Co-authored-by: pre-commit-ci[bot] <66853113+pre-commit-ci[bot]@users.noreply.github.com>
---
 tools/whisper_asr.py | 134 ++++++++++++++++++-------------------------
 1 file changed, 56 insertions(+), 78 deletions(-)

diff --git a/tools/whisper_asr.py b/tools/whisper_asr.py
index 5d5a854f..24894a07 100644
--- a/tools/whisper_asr.py
+++ b/tools/whisper_asr.py
@@ -21,42 +21,17 @@
 
 Note: Be aware of your audio sample rate, which defaults to 44.1kHz.
 """
-
-import argparse
-import os
 from pathlib import Path
 
-import librosa
-import numpy as np
+import click
 import whisper
-from scipy.io import wavfile
-from tqdm import tqdm
-
-
-def load_and_normalize_audio(filepath, target_sr):
-    wav, sr = librosa.load(filepath, sr=None, mono=True)

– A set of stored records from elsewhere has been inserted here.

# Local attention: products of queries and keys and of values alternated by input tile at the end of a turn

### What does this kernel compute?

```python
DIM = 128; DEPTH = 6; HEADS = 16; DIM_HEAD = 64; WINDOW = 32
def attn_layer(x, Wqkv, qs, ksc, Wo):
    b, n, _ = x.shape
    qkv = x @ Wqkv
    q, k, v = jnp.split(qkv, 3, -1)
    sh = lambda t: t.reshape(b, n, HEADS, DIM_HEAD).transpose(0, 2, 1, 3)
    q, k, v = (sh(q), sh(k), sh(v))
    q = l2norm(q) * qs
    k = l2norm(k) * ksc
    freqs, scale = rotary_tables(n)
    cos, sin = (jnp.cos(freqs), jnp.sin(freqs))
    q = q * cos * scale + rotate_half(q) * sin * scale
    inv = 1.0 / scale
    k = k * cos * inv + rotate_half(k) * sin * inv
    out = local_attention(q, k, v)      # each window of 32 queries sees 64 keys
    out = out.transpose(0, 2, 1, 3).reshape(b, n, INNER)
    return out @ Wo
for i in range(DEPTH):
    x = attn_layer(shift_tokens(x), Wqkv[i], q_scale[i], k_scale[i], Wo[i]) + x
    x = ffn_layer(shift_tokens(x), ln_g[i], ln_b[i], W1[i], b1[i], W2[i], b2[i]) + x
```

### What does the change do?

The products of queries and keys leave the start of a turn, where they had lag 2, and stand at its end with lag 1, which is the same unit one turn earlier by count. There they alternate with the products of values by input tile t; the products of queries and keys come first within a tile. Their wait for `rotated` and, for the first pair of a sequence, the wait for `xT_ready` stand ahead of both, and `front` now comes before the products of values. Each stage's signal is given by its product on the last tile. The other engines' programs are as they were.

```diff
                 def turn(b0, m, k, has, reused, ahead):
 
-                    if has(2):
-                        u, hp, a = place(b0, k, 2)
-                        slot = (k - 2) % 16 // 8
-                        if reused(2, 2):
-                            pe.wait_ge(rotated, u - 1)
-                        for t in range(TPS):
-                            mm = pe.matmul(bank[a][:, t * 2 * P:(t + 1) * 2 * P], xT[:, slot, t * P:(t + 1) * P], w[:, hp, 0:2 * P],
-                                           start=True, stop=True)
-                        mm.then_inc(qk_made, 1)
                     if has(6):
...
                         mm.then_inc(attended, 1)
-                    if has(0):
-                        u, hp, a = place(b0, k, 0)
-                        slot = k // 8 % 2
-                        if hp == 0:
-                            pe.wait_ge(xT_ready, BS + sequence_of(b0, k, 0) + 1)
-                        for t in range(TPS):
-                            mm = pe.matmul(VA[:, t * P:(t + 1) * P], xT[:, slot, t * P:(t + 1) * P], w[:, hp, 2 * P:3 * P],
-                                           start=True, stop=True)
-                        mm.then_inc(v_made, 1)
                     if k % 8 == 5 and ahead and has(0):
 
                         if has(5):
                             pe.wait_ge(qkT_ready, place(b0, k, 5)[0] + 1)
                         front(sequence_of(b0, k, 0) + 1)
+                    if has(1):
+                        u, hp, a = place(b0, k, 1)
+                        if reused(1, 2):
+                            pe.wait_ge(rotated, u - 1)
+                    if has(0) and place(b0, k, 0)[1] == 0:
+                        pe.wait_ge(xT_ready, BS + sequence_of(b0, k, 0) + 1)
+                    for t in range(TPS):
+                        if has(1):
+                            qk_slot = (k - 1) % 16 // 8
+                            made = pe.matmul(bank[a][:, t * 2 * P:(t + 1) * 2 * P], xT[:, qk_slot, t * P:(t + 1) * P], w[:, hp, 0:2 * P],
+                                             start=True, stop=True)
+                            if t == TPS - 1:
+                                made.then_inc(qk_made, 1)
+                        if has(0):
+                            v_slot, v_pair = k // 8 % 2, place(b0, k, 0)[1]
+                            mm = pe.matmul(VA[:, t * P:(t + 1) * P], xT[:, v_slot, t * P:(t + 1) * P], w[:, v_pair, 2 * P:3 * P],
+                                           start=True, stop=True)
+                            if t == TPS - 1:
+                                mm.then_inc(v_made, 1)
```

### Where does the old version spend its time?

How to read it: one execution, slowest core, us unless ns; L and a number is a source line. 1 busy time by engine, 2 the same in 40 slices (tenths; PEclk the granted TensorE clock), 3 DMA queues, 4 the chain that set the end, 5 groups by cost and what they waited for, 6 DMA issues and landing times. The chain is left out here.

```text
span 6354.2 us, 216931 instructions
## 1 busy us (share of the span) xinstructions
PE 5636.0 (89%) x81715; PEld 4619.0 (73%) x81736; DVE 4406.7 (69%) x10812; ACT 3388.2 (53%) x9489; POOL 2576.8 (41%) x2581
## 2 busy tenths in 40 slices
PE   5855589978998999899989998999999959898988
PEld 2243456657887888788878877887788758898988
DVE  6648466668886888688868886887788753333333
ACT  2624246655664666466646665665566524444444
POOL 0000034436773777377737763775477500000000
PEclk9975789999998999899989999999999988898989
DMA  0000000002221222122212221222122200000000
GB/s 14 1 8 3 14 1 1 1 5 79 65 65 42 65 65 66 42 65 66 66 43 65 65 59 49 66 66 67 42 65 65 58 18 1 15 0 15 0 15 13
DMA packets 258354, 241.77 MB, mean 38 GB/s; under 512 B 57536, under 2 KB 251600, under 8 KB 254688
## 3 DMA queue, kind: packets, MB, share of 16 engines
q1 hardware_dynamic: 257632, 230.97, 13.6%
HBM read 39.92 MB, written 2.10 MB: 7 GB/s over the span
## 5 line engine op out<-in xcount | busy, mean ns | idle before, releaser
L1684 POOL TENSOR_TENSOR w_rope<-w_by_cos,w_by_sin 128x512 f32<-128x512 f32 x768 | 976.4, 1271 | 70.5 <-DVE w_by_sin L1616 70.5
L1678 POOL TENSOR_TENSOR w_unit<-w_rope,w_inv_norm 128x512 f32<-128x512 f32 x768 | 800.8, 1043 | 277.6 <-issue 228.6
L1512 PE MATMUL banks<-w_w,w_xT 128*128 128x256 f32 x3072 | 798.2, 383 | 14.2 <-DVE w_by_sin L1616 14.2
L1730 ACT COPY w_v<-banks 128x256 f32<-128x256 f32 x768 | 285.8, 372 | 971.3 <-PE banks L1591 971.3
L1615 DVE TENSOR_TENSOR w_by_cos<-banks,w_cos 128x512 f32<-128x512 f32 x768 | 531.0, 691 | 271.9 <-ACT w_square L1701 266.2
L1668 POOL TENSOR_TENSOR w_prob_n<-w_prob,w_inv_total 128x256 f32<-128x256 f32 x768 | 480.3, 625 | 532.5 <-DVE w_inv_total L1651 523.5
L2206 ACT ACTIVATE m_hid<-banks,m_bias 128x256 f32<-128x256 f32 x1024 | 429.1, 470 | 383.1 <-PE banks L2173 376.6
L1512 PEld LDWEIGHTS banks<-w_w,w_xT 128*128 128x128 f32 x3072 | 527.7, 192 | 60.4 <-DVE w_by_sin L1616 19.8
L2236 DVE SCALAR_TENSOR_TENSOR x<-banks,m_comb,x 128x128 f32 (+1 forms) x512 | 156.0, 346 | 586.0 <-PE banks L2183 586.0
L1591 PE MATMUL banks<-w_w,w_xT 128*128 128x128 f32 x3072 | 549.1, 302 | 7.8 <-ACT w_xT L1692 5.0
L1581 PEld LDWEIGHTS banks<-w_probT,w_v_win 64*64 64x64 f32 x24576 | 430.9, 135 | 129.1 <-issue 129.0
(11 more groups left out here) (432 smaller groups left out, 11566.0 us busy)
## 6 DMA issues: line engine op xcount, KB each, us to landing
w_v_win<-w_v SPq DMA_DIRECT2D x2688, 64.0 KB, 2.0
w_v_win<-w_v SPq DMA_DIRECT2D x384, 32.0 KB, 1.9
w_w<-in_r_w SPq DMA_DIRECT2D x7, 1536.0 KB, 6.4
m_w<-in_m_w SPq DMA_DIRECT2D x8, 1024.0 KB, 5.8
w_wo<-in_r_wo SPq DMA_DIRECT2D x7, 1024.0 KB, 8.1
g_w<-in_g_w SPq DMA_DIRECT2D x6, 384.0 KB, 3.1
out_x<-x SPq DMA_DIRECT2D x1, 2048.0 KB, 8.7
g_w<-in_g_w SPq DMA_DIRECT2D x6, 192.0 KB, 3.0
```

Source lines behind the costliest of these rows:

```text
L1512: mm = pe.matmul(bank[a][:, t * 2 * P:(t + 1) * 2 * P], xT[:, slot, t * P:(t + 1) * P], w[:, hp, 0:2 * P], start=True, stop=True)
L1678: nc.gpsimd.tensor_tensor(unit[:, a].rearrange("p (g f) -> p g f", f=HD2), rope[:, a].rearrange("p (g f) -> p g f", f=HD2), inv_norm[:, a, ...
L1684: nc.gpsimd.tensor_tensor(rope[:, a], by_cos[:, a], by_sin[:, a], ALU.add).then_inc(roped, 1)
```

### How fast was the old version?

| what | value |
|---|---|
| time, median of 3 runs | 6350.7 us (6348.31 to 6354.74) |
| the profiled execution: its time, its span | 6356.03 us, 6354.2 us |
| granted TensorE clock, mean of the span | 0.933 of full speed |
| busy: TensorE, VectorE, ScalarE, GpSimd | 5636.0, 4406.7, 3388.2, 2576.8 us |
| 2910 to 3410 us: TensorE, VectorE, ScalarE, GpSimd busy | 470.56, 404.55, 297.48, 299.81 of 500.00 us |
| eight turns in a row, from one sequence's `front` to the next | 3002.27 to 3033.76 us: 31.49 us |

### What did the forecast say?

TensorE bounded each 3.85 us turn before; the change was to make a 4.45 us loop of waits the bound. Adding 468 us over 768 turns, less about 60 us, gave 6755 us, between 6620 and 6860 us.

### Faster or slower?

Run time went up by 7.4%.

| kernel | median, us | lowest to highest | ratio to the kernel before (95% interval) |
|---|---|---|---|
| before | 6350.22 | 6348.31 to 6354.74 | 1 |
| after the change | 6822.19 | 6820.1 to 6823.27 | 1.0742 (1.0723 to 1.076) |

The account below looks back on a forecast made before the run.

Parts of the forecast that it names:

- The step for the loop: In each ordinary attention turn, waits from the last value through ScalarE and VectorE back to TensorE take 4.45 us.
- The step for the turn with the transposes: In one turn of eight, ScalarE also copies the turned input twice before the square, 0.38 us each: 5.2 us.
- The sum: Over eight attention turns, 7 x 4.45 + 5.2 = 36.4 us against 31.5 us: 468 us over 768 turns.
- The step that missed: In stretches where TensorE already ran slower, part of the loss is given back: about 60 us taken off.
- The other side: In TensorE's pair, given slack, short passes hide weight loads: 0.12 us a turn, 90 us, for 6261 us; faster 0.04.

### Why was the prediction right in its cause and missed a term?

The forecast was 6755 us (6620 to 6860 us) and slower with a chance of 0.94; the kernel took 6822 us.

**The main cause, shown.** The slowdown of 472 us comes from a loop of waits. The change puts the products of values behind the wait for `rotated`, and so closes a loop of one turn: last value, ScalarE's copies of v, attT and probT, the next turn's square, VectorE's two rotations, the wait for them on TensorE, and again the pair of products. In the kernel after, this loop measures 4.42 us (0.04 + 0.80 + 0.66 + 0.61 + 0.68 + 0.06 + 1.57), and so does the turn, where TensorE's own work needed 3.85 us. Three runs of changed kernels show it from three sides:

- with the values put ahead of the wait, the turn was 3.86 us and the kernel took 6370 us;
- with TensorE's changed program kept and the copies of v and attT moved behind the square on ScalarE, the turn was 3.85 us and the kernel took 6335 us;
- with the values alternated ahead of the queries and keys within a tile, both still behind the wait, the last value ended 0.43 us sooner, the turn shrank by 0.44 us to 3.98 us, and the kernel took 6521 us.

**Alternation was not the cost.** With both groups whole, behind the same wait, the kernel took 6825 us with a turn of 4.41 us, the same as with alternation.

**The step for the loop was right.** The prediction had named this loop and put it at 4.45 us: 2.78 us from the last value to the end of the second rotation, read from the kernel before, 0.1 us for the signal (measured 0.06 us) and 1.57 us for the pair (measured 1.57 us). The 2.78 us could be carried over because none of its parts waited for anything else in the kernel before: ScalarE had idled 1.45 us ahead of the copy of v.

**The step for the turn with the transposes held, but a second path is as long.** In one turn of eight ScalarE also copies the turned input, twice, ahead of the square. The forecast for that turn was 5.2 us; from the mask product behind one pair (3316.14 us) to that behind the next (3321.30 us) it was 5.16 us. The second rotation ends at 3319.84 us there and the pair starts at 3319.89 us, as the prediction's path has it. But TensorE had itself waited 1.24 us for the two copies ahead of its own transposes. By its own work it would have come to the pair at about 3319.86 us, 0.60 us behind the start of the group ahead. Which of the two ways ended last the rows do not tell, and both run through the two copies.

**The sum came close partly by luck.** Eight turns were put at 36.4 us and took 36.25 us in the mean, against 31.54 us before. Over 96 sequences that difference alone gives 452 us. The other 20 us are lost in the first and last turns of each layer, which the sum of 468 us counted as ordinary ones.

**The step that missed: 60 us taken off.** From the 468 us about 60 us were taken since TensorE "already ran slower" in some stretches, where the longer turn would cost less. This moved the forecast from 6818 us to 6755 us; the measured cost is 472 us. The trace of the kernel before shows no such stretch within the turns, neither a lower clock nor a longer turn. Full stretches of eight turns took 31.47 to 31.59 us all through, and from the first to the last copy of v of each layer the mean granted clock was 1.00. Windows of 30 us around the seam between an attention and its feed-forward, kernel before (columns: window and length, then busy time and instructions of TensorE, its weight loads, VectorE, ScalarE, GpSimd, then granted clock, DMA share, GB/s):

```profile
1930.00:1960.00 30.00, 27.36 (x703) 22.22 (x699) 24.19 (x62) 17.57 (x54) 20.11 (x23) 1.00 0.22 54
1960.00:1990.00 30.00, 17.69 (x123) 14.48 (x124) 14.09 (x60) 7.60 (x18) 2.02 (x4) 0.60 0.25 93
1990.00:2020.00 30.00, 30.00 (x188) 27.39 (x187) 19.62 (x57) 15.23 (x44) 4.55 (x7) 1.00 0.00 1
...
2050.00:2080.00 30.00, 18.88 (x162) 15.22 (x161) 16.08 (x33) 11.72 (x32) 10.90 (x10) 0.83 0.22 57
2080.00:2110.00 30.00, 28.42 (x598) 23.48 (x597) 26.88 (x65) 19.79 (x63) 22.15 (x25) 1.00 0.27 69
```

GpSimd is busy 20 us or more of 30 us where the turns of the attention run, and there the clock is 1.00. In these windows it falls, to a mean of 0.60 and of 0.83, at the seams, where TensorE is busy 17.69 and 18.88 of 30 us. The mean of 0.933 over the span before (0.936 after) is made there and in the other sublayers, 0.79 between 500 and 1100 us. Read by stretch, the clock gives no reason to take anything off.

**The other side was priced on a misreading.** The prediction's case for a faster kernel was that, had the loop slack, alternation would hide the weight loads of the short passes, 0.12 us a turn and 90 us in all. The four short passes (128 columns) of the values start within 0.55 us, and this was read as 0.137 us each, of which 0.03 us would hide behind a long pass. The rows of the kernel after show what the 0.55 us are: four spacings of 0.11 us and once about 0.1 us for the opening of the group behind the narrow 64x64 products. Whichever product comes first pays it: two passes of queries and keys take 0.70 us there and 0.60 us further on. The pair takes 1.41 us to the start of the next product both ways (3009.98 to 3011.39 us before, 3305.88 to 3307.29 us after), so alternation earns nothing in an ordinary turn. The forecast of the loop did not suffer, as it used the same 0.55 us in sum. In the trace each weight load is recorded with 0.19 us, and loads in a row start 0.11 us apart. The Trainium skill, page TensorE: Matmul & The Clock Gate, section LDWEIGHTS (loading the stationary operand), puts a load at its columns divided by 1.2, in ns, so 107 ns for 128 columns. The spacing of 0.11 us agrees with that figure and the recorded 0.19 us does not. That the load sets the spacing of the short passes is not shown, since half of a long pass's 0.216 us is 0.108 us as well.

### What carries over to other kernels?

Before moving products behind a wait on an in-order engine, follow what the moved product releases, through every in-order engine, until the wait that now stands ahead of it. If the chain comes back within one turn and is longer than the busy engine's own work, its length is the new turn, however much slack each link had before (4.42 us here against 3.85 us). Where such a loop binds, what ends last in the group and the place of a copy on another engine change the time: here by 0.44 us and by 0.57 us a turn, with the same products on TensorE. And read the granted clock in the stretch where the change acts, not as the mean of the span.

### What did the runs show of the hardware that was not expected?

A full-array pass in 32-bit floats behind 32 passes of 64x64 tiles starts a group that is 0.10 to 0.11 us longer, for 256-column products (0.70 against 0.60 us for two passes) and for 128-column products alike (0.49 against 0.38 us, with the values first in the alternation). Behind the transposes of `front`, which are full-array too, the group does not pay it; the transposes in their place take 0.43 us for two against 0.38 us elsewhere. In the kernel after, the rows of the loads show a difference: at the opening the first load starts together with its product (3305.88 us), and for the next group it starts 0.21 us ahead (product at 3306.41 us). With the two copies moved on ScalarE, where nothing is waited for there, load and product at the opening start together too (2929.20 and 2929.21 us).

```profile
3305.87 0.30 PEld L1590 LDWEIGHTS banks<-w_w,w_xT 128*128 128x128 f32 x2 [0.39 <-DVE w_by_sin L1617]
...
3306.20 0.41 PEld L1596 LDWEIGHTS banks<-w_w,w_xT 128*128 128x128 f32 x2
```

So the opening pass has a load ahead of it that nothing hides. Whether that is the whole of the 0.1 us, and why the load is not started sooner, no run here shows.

-    wav, _ = librosa.effects.trim(wav, top_db=20)
-    peak = np.abs(wav).max()
-    if peak > 1.0:
-        wav /= peak / 0.98
-    return librosa.resample(wav, orig_sr=sr, target_sr=target_sr), target_sr
-
+from pydub import AudioSegment
 
-def transcribe_audio(model, filepath):
-    return model.transcribe(
-        filepath, word_timestamps=True, task="transcribe", beam_size=5, best_of=5
-    )
+from fish_speech.utils.file import list_files
 
 
-def save_audio_segments(segments, wav, sr, save_path):
-    for i, seg in enumerate(segments):
-        start_time, end_time = seg["start"], seg["end"]
-        wav_seg = wav[int(start_time * sr) : int(end_time * sr)]
-        wav_seg_name = f"{save_path.stem}_{i}.wav"
-        out_fpath = save_path / wav_seg_name
-        wavfile.write(
-            out_fpath, rate=sr, data=(wav_seg * np.iinfo(np.int16).max).astype(np.int16)
-        )
+def transcribe_audio(model, filepath, language):
+    return model.transcribe(filepath, language=language)
 
 
 def transcribe_segment(model, filepath):
@@ -70,57 +45,60 @@ def transcribe_segment(model, filepath):
     return result.text, lang
 
 
-def process_output(save_dir, language, out_file):
-    with open(out_file, "w", encoding="utf-8") as wf:
-        ch_name = save_dir.stem
-        for file in save_dir.glob("*.lab"):
-            with open(file, "r", encoding="utf-8") as perFile:
-                line = perFile.readline().strip()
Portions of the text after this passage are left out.